There are also other coding errors, such as the use of uninitialized variables and arrays. These errors should be corrected, before claiming there is a compiler error.

Why present this in two forums ?

I don't think I suggested it was a compiler error - though maybe the fact it's in this forum makes that implicit.

The full program aims to relocate a country's worth of employment and population using a distance deterrence function. If I'm understanding this point in the program correctly, the array is necessary to be able to optimise the entire modelled area at once. The modelled area we are working with is many times larger than any previously, hence the overflow and the need for optimisation.

Thanks for confirming that we need to use ALLOCATE - I'm not a programmer (had you guessed?) I'm just debugging to aid the development process, and learning.

Quoted from PaulLaidler The SAVE attribute makes this array storage permanent. It does not go on the stack. When the subroutine is re-entered, data from the previous call is preserved.

It is quite possible that the author does not need/intend to use SAVE in this context.

There should be no problem if SAVE is not used even with very large arrays.

SAVE in one sense is equivalent to using a COMMON block or MODULE for the array but there is currently a limitation of 1GB on SAVEd data which does not apply to COMMON/MODULE data.

SAVEd data is always initialised and packed into the executable so it makes sense to limit the amount you can have.

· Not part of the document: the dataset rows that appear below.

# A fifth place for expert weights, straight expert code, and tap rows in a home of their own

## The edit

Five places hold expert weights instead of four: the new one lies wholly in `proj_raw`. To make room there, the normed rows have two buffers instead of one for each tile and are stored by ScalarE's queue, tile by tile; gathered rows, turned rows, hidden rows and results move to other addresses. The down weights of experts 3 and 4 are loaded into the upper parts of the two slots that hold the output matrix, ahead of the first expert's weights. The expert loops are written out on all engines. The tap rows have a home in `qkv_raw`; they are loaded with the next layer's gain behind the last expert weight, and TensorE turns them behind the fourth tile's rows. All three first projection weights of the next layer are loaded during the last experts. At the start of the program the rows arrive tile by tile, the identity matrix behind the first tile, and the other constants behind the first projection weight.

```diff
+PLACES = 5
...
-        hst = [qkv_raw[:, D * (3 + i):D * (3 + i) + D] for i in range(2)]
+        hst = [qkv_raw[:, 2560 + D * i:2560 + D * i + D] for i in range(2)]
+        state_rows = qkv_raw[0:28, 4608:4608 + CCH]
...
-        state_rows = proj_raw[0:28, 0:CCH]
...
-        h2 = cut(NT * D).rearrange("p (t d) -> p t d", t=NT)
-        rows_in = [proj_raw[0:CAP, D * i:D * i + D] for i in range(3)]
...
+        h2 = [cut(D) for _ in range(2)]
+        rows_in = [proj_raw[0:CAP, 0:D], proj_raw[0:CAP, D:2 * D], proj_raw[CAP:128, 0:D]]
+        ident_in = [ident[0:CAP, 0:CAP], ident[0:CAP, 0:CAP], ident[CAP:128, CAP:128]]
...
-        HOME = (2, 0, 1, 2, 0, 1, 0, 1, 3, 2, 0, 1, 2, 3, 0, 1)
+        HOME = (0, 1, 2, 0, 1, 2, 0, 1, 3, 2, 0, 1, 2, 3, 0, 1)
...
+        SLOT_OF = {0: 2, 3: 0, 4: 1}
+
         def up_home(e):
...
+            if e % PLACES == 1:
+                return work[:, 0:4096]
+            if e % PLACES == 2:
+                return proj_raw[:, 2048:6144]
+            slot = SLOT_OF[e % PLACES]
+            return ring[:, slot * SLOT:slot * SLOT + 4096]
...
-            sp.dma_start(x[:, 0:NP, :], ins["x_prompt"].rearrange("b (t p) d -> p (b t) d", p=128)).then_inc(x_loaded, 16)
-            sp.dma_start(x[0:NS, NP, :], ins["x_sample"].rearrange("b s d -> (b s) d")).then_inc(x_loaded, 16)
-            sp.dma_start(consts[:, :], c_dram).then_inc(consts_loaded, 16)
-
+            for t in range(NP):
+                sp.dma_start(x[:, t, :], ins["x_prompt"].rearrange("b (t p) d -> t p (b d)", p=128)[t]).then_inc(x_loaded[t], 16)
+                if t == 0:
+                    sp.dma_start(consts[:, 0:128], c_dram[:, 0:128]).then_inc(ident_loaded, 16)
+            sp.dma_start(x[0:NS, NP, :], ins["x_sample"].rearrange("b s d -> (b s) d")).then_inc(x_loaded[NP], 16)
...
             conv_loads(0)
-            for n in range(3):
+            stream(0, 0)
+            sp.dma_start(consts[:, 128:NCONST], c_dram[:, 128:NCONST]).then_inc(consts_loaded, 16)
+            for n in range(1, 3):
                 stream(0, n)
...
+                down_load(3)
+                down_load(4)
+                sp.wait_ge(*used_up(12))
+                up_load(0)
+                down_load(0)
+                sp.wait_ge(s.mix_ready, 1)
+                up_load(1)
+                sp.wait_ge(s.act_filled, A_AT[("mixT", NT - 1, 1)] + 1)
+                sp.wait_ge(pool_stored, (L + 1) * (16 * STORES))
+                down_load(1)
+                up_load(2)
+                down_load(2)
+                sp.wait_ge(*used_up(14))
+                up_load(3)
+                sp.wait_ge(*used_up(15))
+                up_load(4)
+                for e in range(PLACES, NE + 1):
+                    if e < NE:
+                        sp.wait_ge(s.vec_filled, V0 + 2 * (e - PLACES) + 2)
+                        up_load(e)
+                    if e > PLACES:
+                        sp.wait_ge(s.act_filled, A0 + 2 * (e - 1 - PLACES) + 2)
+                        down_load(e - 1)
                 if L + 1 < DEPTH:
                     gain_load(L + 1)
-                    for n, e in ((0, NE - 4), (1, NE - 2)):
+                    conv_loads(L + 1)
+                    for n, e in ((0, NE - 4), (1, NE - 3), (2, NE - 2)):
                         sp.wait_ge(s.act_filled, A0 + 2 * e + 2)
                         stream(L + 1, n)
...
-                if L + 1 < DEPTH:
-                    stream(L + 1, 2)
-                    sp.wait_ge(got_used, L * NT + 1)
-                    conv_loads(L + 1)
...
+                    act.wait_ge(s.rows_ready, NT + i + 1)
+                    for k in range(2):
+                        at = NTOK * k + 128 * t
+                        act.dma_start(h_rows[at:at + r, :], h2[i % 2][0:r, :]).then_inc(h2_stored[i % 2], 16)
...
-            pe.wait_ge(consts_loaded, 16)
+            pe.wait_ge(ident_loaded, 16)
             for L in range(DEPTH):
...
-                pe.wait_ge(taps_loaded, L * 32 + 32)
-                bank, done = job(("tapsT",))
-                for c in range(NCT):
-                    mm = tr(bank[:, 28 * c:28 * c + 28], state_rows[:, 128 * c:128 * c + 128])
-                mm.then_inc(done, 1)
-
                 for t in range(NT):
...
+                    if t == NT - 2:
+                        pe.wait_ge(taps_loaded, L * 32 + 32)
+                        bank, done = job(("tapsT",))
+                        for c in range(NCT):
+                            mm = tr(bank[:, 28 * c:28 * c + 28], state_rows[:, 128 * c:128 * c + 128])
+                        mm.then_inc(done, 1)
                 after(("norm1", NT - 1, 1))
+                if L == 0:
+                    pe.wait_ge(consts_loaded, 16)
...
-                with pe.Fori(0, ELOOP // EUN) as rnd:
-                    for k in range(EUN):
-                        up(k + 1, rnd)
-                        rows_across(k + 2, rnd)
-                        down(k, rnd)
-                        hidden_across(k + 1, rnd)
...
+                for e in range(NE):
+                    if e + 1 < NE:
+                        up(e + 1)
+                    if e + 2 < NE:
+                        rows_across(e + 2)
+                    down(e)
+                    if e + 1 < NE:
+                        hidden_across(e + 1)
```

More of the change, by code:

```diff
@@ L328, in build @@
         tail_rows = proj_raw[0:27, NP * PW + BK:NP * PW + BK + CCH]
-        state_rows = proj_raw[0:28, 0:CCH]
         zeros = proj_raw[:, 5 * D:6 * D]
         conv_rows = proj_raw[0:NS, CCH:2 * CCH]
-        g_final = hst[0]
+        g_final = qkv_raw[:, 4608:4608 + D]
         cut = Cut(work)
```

The issue with SAVE was a new one introduced through my implementation, without proper forethought as to how moving it from a COMMON block would affect the program. As we can see from the final example I shared, it wasn't needed to demonstrate what turned out to be a rookie error regarding stack size.

DanRRight

Posts: 2877 South Pole, Antarctica

Back to Top

2 Aug 2019 8:37 #24142

One positive moment i found playing with this demo and my own programs which were causing stack overflow in 64bits. Though /stack:2048 had not solve the problem of this original poster, it positively influenced my OpenGL parts of programs which before were getting stack overflow at minuscule array dimensions. I use slink64 with INI file

PaulLaidler

Posts: 7974 Salford, UK

Back to Top

2 Aug 2019 11:46 #24143

mecej4

I was mistaken. A simple change to FTN95 provides for an improved error message with the name of the offending array together with the line number where the array is declared.

mecej4

Posts: 1911

Back to Top

2 Aug 2019 12:03 #24144

Paul, that is a very welcome piece of news, and is certain to cause many users to look forward to the next version of the compiler.

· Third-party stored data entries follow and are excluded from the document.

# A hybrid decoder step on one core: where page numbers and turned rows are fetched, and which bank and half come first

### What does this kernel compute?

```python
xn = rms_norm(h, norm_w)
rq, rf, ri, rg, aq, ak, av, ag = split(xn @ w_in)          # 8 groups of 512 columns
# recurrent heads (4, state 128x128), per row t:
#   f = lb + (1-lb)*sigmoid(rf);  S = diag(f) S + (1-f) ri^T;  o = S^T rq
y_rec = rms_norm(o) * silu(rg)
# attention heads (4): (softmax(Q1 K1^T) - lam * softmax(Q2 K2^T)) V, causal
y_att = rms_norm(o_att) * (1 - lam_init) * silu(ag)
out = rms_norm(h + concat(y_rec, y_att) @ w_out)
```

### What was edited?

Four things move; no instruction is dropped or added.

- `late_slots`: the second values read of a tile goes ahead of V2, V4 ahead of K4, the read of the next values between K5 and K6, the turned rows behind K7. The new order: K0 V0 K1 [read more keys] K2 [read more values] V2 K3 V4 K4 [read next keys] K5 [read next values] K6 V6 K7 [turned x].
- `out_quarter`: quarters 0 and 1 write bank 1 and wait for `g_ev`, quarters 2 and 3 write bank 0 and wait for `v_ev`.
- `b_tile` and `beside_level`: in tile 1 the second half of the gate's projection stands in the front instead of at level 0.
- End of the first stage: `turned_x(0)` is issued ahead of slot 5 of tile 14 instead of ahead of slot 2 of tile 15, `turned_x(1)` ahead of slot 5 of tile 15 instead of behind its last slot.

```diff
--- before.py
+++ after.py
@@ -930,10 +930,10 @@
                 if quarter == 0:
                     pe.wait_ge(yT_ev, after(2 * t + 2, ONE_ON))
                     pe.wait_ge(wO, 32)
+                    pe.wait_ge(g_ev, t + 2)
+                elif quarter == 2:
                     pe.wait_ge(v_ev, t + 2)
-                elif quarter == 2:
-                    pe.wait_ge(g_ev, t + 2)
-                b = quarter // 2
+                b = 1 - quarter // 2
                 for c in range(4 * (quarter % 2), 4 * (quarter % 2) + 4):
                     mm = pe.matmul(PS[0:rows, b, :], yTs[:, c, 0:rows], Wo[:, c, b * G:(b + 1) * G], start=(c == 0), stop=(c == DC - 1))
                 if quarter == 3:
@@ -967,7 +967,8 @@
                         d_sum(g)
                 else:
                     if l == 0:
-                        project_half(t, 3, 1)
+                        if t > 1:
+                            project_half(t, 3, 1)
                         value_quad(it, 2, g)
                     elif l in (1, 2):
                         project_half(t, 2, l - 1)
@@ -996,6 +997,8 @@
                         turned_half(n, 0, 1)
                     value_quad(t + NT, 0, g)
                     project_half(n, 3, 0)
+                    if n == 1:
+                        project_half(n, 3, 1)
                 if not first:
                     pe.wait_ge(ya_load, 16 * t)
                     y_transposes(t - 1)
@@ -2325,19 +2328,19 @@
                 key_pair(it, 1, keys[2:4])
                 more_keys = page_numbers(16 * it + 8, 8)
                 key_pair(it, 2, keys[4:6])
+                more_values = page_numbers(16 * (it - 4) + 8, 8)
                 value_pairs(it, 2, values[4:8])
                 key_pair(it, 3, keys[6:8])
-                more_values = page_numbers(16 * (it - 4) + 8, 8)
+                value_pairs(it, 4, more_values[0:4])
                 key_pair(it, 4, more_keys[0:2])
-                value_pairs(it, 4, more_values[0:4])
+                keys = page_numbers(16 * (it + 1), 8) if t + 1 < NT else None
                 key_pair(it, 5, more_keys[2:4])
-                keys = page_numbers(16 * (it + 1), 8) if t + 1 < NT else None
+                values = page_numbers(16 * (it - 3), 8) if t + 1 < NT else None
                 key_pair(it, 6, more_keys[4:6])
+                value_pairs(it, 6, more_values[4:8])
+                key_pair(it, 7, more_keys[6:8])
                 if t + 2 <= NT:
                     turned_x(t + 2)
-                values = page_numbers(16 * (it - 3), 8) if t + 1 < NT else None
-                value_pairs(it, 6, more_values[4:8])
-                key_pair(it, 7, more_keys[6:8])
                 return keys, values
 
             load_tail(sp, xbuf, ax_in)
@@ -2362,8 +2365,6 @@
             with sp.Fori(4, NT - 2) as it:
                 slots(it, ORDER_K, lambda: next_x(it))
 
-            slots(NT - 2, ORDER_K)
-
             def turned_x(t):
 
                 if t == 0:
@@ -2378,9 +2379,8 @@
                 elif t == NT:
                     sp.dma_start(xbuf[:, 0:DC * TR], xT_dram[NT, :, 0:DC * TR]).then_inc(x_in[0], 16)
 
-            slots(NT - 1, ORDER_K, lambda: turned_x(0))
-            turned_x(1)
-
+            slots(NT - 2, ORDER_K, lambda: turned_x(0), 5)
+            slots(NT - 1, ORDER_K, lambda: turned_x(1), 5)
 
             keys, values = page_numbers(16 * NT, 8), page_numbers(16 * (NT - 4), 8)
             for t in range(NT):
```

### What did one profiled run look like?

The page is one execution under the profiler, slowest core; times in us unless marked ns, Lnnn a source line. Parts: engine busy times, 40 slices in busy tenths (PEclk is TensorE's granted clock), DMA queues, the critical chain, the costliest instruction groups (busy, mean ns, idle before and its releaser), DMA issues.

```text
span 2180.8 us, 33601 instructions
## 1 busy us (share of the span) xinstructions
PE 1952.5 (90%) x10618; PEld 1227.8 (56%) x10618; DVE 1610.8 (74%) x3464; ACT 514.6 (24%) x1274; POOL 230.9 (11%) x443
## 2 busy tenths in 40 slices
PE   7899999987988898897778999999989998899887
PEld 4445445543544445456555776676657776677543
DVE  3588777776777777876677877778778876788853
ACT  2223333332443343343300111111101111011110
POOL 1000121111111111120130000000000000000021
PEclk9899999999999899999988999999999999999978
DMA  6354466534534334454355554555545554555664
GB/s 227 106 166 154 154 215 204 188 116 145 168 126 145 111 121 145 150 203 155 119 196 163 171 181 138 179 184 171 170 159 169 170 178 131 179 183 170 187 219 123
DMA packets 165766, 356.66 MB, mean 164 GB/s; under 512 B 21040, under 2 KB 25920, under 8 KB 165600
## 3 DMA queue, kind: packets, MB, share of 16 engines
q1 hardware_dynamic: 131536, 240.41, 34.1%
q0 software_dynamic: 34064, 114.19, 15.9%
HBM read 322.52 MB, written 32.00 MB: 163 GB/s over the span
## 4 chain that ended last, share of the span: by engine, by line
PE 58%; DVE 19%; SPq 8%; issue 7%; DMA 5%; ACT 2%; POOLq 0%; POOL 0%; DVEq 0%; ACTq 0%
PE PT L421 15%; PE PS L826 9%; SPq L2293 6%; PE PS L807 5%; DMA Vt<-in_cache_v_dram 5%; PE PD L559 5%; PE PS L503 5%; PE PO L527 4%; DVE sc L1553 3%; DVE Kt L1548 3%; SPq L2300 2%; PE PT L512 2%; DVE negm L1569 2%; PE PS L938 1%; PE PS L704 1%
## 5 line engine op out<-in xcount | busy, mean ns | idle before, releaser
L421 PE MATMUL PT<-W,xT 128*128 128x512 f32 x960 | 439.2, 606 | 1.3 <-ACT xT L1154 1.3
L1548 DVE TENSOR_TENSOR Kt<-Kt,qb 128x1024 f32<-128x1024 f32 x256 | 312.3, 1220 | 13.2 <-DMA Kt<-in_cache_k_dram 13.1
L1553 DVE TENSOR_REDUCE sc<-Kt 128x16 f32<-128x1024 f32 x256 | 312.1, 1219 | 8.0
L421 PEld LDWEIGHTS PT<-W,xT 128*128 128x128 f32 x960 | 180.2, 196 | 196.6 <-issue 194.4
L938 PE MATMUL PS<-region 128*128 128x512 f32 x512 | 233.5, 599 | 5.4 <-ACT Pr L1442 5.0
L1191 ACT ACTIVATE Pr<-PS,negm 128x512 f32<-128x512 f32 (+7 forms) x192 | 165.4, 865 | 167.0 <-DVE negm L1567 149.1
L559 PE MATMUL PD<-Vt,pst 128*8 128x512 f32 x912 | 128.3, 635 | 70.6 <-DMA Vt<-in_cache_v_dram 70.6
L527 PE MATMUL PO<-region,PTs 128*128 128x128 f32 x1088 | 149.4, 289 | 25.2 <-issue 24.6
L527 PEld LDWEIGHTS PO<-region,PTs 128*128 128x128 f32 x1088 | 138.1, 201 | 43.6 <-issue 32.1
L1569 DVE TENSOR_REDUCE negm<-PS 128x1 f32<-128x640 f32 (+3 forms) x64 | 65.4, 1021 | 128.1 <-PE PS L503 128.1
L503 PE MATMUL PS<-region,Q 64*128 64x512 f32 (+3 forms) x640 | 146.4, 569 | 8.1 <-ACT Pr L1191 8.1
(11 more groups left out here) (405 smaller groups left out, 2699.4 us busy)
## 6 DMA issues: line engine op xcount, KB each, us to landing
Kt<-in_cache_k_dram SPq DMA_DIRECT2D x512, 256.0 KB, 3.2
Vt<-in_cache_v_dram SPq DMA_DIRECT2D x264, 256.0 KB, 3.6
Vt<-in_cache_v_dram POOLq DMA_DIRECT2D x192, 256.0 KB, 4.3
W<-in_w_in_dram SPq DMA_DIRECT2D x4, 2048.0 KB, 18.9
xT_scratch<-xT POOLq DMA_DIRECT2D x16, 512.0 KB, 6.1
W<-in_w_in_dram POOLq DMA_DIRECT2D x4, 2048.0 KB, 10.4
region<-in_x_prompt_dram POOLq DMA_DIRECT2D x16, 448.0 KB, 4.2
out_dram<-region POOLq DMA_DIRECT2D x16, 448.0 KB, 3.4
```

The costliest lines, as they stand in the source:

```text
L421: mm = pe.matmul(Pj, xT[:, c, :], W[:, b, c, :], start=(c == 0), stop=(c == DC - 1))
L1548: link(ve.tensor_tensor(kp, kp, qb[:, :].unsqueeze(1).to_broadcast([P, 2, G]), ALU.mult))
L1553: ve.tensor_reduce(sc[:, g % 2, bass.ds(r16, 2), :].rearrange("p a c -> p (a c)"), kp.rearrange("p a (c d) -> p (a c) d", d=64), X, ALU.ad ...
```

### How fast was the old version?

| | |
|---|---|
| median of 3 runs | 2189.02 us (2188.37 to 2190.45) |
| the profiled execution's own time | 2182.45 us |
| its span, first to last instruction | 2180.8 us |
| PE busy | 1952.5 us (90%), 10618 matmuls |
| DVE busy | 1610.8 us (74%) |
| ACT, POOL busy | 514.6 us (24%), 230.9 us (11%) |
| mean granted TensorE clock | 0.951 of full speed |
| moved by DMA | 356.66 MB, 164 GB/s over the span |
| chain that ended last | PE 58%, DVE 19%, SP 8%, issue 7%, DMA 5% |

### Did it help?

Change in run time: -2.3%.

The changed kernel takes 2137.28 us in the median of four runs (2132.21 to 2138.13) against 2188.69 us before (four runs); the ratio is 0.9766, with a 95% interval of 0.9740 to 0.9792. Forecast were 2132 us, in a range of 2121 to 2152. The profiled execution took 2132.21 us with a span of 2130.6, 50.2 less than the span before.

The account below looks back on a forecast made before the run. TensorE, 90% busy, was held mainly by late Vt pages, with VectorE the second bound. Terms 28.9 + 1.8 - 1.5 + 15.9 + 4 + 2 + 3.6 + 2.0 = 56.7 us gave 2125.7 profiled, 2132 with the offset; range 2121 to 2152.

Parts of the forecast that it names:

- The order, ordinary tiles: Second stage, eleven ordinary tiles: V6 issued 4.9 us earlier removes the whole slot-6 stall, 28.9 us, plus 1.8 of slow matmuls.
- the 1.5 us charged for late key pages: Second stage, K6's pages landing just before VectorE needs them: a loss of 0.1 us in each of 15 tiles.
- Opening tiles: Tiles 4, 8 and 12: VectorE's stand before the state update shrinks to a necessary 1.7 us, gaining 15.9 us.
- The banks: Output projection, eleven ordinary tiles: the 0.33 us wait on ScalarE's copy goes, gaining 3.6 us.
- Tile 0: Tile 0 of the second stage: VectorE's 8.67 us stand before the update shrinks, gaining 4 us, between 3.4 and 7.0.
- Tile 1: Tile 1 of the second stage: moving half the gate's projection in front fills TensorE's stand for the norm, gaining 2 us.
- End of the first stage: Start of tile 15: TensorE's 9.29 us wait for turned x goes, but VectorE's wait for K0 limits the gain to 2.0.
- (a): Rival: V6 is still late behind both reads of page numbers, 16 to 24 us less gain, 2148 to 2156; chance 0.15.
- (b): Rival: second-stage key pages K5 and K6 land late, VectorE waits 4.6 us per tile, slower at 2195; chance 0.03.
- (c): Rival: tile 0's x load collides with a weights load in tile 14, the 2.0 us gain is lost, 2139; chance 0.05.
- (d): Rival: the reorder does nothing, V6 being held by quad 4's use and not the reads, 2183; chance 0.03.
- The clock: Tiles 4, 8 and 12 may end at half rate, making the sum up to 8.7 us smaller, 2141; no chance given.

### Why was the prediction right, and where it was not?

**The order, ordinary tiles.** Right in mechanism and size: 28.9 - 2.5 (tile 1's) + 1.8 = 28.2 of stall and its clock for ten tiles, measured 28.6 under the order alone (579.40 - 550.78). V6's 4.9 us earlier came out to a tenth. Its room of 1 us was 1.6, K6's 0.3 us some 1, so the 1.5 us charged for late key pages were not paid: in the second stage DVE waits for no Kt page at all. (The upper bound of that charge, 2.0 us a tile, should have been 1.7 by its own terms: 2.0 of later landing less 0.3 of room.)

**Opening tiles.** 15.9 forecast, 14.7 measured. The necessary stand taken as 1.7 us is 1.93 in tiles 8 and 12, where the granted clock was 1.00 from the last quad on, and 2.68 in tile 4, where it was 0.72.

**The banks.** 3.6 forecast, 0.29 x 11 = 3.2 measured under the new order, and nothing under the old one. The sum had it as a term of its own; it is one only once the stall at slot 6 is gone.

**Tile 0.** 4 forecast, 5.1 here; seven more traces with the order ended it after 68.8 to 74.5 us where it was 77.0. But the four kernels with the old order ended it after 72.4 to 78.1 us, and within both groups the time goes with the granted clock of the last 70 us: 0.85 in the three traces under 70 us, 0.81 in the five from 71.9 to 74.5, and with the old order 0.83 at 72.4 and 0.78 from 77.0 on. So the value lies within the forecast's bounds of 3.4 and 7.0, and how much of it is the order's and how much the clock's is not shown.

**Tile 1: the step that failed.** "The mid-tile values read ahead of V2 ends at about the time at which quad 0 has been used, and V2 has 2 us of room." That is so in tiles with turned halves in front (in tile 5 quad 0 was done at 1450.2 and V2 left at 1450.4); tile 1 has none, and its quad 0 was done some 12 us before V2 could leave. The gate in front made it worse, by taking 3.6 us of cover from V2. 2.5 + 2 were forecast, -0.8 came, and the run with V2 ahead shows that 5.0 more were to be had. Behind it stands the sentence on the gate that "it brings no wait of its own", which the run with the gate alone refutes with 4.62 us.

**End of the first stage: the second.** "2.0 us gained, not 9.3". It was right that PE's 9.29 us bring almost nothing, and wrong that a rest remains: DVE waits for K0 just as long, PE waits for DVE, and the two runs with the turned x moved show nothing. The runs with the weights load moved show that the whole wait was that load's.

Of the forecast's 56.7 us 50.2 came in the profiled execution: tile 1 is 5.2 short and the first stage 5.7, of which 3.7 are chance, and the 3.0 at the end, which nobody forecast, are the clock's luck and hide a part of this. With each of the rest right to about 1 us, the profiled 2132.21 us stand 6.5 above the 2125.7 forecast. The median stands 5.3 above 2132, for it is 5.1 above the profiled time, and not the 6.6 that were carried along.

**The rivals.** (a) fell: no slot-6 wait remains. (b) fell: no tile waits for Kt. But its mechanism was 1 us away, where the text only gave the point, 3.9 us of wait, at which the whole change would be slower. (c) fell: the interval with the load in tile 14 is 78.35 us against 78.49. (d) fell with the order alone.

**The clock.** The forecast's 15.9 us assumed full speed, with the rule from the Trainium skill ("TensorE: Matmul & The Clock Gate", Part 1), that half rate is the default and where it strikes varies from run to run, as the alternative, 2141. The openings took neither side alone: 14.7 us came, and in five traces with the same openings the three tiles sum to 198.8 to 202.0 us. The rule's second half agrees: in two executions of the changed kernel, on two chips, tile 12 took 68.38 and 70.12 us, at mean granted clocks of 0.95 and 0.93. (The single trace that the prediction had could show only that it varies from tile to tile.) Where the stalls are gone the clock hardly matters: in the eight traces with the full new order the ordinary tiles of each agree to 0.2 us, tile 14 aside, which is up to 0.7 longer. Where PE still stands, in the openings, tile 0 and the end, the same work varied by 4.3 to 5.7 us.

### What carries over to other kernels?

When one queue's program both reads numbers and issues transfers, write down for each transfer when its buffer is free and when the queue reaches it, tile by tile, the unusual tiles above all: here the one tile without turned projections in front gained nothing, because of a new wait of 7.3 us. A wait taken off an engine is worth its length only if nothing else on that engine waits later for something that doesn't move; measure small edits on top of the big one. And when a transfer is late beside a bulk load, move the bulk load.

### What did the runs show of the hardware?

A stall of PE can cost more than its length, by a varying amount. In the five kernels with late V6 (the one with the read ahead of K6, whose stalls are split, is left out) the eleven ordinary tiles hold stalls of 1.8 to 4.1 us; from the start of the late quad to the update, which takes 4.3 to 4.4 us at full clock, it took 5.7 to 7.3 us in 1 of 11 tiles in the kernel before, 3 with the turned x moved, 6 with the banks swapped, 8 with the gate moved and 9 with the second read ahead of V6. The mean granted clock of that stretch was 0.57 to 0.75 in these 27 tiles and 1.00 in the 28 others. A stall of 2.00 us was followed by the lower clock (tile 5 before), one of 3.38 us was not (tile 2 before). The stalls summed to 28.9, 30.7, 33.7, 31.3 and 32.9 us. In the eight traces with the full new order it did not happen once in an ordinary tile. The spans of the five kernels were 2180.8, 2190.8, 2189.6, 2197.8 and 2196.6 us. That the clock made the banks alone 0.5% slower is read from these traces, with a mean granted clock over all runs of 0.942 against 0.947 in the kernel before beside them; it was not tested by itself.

As we have seen recently from this thread and others, users are applying the Silverfrost compiler to larger and more ambitious projects. As a result, we are seeing more instances of pushing against the boundaries of what the compiler can handle. It is gratifying that in almost every case the design of the new 64-bit FTN95 appears to be such that a fix for a reported problem is being made in time for the next release.